Part of what makes Wright's casting as Virginia Thomas brilliant is her work on "The Americans," FX's Cold War drama about a married couple who happen to be deep-cover Soviet spies. In that series, Wright plays Martha, an FBI secretary who falls in love with a man who calls himself Clark (Matthew Rhys), and who she believes to be a top-level U.S. government agent, but in fact is a KGB operative. Watching Martha recognize first that Clark is not who he says he is, and then just how trapped she has allowed herself to become in pursuit of a fantasy, is a master class.

Virginia Thomas' plight is not Martha's, of course; Clarence Thomas is an associate justice of the Supreme Court, rather than a Soviet agent. But what passes between her and Thomas is no less formative.

"A former employee, someone I hired, mentored, told the FBI that I was inappropriate with her," Clarence tells Virginia. Her response is not simply to affirm his version of events, but to shade Hill's story in even higher and more sinister relief. "Maybe someone is putting her up to this. There are a lot of groups out there that can't stand the idea of you on the court. They can't beat you honorably," Virginia tells him. "Thank goodness the FBI is on it. They will see it for what it is. It's political nonsense."

Many of the most compelling moments in the rest of the movie involve watching Wright's face as Virginia comes to terms with the consequences of the narrative she has committed herself to. She watches Hill's news conference when Clarence refuses to, even though it might help him prepare for his testimony. She listens quietly as her husband suggests that no white man, particularly no Kennedy, would have to respond to allegations like Hill's.
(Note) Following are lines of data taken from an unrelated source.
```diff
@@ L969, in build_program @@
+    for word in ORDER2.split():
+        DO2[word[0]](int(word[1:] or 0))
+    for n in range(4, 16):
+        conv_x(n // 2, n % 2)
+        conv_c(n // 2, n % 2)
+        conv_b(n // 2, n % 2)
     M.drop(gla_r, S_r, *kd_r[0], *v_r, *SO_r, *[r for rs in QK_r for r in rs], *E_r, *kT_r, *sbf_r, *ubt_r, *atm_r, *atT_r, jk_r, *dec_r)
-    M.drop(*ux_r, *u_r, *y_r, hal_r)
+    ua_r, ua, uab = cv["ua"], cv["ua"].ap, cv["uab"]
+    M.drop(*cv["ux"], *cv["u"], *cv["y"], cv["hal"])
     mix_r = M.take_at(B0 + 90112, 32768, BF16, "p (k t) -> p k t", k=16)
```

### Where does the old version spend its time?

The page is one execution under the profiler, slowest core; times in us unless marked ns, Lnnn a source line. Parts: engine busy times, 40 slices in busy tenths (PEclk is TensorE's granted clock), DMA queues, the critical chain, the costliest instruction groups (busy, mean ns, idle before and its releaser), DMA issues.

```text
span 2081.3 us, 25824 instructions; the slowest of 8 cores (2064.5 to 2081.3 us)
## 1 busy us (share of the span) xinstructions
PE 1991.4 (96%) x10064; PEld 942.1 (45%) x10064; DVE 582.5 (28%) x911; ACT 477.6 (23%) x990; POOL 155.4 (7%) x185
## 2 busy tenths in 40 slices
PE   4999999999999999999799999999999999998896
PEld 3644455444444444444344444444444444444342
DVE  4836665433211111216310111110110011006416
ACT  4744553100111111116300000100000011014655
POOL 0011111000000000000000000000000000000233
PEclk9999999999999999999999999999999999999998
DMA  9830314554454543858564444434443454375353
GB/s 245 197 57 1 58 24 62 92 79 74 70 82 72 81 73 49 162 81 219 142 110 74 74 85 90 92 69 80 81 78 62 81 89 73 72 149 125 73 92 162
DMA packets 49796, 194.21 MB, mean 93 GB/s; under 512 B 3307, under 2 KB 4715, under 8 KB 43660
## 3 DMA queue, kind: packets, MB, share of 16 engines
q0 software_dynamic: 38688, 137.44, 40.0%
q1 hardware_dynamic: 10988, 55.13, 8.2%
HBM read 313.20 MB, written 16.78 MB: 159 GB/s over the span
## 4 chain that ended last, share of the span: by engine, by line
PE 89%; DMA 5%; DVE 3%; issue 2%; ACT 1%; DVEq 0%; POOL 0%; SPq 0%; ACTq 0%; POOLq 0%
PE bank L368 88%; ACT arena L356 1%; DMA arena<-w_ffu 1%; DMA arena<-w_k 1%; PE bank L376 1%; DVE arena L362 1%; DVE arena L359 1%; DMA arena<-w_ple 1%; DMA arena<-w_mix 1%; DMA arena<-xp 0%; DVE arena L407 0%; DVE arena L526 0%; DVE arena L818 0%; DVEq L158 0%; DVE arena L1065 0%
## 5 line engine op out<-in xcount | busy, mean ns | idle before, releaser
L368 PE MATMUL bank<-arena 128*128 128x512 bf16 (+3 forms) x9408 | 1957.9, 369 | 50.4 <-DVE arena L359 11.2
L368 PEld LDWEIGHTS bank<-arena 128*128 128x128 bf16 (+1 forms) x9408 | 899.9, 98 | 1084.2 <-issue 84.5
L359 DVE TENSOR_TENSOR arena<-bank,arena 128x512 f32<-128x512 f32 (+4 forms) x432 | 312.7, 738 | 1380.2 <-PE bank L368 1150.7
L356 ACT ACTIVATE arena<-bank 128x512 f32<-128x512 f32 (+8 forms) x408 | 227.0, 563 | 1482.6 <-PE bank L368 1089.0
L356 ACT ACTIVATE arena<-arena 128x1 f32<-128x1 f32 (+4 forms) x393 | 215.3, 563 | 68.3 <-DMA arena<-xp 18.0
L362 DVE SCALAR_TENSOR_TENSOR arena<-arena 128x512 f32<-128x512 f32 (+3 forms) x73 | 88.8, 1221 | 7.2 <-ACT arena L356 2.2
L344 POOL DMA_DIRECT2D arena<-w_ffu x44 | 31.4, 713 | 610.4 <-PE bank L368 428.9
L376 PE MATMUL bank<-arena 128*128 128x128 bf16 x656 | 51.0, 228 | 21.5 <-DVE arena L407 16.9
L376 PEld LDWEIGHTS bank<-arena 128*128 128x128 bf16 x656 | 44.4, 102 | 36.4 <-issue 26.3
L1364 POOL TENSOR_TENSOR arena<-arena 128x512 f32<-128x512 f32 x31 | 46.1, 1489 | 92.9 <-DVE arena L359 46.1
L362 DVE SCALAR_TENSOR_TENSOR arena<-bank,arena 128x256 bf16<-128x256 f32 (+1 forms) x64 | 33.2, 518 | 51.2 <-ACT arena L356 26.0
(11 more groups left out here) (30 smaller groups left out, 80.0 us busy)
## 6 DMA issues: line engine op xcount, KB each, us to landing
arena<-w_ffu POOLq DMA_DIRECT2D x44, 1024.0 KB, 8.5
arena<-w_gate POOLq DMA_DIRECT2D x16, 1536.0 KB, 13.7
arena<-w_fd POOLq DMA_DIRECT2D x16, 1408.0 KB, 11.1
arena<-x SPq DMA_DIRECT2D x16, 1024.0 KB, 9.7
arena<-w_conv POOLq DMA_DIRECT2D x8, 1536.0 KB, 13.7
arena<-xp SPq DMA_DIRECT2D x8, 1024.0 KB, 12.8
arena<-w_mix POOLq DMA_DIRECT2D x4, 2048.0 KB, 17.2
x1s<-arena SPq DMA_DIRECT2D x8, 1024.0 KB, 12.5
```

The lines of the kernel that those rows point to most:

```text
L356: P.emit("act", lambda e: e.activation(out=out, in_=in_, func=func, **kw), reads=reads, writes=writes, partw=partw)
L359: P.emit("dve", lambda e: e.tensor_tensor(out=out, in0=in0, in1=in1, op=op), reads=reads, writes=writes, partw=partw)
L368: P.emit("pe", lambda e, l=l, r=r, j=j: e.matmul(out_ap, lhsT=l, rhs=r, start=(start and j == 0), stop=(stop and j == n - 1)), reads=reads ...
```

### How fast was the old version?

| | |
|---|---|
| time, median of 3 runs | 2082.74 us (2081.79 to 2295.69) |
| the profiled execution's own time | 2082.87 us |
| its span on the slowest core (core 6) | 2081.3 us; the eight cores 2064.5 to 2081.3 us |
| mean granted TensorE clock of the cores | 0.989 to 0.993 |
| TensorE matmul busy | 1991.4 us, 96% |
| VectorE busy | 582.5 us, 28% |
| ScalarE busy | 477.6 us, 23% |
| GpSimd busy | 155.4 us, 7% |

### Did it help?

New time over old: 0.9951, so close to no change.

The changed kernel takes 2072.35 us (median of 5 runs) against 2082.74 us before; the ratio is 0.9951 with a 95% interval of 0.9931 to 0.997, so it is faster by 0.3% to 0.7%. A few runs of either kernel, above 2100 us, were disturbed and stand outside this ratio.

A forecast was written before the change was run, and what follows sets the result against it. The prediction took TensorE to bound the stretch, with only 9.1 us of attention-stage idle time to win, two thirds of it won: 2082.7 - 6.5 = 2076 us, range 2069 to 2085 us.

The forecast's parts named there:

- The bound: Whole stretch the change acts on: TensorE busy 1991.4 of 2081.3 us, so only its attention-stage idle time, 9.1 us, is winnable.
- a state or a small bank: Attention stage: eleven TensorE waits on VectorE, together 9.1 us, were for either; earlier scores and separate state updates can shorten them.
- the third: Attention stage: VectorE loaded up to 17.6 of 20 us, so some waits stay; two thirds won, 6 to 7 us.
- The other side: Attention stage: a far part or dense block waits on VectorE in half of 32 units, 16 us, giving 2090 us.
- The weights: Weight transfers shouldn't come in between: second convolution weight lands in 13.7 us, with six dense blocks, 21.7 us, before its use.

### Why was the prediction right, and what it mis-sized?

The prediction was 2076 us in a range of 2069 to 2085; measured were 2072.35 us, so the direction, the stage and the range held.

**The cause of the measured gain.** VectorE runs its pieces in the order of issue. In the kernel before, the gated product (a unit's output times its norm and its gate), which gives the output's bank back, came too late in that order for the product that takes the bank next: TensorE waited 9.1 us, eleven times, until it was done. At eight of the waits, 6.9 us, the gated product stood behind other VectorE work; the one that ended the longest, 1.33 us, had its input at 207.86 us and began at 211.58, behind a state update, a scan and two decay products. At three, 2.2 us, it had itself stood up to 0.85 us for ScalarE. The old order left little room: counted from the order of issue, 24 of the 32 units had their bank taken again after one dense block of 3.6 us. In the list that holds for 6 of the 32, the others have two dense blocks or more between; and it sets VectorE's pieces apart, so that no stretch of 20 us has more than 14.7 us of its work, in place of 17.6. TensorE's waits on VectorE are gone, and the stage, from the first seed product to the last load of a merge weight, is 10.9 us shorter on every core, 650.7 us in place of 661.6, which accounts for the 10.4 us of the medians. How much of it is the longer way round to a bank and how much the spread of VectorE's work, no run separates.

She lets him vent about the pain of discussion of the allegations with her son. And Virginia watches the final vote on Clarence's nomination when he cannot, delivering the good news to him. And though he earns the seat he wanted so badly, the faces of Wright and Pierce are those of people who have achieved the goal of a lifetime, only to find that the terms of their new existence are not what they imagined. Their smiles are fleeting.
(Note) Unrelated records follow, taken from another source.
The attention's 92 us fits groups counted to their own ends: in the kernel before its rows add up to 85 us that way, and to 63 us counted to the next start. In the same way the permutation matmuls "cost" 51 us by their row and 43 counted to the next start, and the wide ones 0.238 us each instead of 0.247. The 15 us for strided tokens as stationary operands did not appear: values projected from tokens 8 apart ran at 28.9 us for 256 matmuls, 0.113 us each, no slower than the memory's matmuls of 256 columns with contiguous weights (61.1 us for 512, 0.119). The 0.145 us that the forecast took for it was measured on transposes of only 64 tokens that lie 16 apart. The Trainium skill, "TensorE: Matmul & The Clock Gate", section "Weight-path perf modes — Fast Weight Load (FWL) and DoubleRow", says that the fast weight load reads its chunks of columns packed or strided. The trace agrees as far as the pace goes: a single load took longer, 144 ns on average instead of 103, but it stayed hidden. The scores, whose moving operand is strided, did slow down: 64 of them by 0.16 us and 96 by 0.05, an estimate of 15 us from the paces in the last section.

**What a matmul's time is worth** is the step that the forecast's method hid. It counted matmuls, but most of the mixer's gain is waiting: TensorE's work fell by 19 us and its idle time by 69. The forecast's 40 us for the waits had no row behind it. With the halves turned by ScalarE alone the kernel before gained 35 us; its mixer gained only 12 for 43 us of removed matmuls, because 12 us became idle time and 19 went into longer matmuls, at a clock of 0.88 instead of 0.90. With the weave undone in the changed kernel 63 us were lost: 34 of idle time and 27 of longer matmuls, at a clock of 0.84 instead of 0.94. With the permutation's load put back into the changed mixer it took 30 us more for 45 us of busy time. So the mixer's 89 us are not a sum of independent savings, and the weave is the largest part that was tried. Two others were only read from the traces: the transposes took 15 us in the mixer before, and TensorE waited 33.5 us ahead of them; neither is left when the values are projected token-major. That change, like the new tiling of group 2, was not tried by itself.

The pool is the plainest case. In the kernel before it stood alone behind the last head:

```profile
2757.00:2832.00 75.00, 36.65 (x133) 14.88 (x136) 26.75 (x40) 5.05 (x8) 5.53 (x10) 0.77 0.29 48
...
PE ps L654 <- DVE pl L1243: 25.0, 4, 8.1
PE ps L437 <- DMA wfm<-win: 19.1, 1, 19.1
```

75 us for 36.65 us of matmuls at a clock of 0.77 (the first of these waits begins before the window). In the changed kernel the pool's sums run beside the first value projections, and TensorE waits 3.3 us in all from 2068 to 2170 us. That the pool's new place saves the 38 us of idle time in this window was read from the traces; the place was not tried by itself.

Part of what is so powerful between Clarence and Virginia is everything between them that can't be spoken aloud. Virginia doesn't ask her husband what might have passed between him and Hill; they don't talk about what it means that he is black and she is white, that she possesses some of the privilege he rages about being denied; they don't talk about whatever gap might exist between Hill's portrayal of Thomas' sexual braggadocio and appetites and their own intimate life.
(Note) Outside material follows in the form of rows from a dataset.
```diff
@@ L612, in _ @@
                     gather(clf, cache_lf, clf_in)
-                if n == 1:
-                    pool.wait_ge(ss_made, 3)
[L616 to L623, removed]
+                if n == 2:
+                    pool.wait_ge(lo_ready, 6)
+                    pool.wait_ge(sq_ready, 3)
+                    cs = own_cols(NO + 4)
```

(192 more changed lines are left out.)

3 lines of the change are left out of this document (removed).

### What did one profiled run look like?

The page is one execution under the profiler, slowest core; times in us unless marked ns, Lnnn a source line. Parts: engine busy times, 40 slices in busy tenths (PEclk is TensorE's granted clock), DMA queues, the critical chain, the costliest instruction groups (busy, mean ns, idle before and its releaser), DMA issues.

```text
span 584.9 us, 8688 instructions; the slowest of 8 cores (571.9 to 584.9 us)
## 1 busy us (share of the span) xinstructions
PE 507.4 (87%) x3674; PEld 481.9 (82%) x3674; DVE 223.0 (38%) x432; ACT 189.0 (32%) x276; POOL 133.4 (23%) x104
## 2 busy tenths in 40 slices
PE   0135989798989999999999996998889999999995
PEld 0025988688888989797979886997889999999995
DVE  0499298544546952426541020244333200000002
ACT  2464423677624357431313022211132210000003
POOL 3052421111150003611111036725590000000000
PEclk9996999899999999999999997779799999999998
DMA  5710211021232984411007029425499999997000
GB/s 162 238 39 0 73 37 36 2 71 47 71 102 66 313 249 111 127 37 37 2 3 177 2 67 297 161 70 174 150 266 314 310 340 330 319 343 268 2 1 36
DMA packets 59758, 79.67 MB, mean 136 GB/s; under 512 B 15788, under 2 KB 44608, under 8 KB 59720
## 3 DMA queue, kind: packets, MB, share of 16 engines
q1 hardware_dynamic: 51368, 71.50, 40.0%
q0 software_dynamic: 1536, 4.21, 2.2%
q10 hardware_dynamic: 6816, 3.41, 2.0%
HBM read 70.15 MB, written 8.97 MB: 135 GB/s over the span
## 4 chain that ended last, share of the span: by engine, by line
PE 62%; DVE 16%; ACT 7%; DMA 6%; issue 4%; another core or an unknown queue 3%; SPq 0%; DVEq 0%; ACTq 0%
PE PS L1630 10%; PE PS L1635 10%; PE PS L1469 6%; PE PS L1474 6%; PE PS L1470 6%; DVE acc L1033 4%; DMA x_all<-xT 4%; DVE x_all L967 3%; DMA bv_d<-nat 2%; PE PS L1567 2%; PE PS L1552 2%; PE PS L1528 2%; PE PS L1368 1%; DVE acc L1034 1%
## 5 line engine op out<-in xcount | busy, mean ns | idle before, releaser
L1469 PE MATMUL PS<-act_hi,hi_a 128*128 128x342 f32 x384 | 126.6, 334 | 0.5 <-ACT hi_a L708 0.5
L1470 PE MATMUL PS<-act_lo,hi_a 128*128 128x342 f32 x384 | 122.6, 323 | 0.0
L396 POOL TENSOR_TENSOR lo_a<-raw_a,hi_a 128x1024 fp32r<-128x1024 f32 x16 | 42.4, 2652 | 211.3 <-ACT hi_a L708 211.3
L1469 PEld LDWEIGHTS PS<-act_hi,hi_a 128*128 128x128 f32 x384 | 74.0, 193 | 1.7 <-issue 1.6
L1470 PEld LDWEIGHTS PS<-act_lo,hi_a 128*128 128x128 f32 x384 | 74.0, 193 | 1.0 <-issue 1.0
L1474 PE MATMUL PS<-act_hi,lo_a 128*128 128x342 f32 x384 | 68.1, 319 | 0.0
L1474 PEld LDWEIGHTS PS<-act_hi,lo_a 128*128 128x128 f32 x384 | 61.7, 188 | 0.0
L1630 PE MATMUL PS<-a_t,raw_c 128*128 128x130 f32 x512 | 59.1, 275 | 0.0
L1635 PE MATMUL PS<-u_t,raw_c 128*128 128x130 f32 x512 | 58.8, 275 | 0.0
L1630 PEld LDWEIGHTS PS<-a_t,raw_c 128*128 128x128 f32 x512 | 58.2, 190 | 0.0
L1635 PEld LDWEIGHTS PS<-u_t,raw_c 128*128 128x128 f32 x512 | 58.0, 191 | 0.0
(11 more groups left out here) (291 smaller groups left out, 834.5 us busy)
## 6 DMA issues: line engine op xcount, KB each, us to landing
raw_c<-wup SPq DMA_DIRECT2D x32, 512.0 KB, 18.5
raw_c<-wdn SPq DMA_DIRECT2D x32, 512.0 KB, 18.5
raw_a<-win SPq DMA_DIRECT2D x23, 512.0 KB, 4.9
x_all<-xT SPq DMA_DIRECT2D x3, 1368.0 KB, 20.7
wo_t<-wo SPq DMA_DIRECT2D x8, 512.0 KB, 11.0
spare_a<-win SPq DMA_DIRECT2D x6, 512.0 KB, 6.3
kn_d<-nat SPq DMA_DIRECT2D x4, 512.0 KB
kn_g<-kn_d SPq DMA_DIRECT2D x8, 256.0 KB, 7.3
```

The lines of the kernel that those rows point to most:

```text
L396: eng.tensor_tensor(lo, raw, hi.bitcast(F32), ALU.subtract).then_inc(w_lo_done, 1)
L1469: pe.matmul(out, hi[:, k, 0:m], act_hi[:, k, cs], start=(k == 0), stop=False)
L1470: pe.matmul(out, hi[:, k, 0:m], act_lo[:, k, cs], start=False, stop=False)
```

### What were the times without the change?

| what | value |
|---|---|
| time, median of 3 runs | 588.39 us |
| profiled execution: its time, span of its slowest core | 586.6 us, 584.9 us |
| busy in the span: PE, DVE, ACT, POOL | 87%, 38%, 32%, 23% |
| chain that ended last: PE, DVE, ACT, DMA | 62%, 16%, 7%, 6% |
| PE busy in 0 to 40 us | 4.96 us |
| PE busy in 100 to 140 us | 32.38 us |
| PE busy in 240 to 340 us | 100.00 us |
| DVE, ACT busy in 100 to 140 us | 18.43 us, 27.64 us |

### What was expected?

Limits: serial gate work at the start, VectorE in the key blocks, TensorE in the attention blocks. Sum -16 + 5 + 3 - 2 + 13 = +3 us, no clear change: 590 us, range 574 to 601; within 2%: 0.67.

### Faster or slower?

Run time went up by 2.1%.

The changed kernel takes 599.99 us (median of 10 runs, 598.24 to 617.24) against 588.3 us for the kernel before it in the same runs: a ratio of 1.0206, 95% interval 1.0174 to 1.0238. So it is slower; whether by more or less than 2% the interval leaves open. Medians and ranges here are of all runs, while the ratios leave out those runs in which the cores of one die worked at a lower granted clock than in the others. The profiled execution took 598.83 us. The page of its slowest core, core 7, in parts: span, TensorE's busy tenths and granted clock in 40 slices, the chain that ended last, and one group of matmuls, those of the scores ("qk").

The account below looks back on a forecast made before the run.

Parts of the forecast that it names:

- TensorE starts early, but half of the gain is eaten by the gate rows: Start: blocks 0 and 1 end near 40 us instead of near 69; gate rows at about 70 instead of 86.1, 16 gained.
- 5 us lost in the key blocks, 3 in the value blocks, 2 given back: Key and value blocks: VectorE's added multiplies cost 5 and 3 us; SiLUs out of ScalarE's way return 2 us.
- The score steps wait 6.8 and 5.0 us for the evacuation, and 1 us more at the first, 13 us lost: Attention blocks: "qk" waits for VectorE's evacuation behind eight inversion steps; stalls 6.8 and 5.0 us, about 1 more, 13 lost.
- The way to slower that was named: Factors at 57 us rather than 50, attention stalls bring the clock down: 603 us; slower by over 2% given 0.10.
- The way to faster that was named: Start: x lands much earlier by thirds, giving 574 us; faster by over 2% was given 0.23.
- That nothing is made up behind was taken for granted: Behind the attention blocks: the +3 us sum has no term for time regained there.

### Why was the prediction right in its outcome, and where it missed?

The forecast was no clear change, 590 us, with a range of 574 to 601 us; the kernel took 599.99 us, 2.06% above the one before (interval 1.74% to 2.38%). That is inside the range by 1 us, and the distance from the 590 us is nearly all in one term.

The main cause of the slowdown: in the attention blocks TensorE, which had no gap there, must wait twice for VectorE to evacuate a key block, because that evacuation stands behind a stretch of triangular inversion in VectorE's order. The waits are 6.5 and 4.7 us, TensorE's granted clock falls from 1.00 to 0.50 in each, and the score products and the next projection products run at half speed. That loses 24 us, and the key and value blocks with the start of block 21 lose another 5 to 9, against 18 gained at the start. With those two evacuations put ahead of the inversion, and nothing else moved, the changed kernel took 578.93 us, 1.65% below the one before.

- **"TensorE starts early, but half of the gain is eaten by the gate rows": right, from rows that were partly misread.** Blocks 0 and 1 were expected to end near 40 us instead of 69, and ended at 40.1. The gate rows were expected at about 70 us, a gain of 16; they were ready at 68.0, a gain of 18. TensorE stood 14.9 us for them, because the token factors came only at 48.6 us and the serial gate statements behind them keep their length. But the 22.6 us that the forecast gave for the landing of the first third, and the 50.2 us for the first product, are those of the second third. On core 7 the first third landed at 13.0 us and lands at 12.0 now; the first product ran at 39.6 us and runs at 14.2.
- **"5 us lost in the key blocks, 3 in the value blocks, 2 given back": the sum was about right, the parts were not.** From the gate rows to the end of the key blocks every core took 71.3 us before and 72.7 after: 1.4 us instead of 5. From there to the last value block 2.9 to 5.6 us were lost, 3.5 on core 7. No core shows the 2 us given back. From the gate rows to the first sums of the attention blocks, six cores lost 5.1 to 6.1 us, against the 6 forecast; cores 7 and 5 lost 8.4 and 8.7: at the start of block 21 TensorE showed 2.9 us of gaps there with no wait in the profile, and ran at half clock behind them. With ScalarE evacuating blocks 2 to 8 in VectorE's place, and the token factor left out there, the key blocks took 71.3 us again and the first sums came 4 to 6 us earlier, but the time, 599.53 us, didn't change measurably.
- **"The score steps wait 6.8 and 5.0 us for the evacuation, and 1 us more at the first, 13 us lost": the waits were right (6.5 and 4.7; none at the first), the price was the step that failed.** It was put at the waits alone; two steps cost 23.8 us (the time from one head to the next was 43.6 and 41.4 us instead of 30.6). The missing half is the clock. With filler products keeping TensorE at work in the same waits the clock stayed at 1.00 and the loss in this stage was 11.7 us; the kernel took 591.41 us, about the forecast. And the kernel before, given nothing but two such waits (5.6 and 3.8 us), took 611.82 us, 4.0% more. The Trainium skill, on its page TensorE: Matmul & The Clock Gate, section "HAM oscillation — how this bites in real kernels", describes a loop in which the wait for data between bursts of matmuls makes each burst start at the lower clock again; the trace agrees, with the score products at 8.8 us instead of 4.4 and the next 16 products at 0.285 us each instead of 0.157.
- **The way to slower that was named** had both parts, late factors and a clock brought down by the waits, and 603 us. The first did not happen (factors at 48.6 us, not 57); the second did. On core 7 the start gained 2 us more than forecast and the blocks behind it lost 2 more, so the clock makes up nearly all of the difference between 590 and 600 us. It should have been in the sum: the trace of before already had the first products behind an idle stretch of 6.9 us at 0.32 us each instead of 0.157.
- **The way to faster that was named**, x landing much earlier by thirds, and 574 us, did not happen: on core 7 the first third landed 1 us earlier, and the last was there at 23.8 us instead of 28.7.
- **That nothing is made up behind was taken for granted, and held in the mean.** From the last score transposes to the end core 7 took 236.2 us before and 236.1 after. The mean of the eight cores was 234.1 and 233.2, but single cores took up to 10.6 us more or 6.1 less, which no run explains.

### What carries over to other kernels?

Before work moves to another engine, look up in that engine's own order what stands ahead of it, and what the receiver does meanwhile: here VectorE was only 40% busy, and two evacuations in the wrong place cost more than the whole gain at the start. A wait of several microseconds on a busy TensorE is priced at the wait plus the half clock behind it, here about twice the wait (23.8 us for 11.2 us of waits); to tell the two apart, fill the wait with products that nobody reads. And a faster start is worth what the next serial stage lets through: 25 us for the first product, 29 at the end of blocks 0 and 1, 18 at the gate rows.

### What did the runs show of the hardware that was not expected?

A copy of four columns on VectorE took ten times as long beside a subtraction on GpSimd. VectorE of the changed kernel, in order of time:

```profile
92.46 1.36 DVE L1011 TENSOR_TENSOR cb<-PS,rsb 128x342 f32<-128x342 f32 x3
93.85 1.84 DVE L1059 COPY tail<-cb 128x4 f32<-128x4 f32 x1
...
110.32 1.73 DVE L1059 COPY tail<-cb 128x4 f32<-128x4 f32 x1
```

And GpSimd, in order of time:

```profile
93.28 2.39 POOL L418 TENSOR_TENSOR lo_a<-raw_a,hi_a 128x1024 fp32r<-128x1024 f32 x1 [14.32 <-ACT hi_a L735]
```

But they don't really have to. If "Confirmation" is the story of how Hill lost the short-term battle over Clarence Thomas' nomination but helped win the long war for women's equality, it's also the story of how Virginia Thomas entered a particular and inextricable circle of wifely hell.

Calling Hill up almost two decades after the hearings and asking her to apologize for a transgression Virginia Thomas still doesn't seem to be able to name may have been an absurd act. But what else is Thomas supposed to do? Stay with her husband and feel unable to defend him? Leave her marriage and ignite a political firestorm that is no more likely to settle the matter than Clarence Thomas' confirmation did?

Until wives are no longer their husbands' keepers, women like Virginia Thomas and Hillary Clinton will be caught in an impossible bind.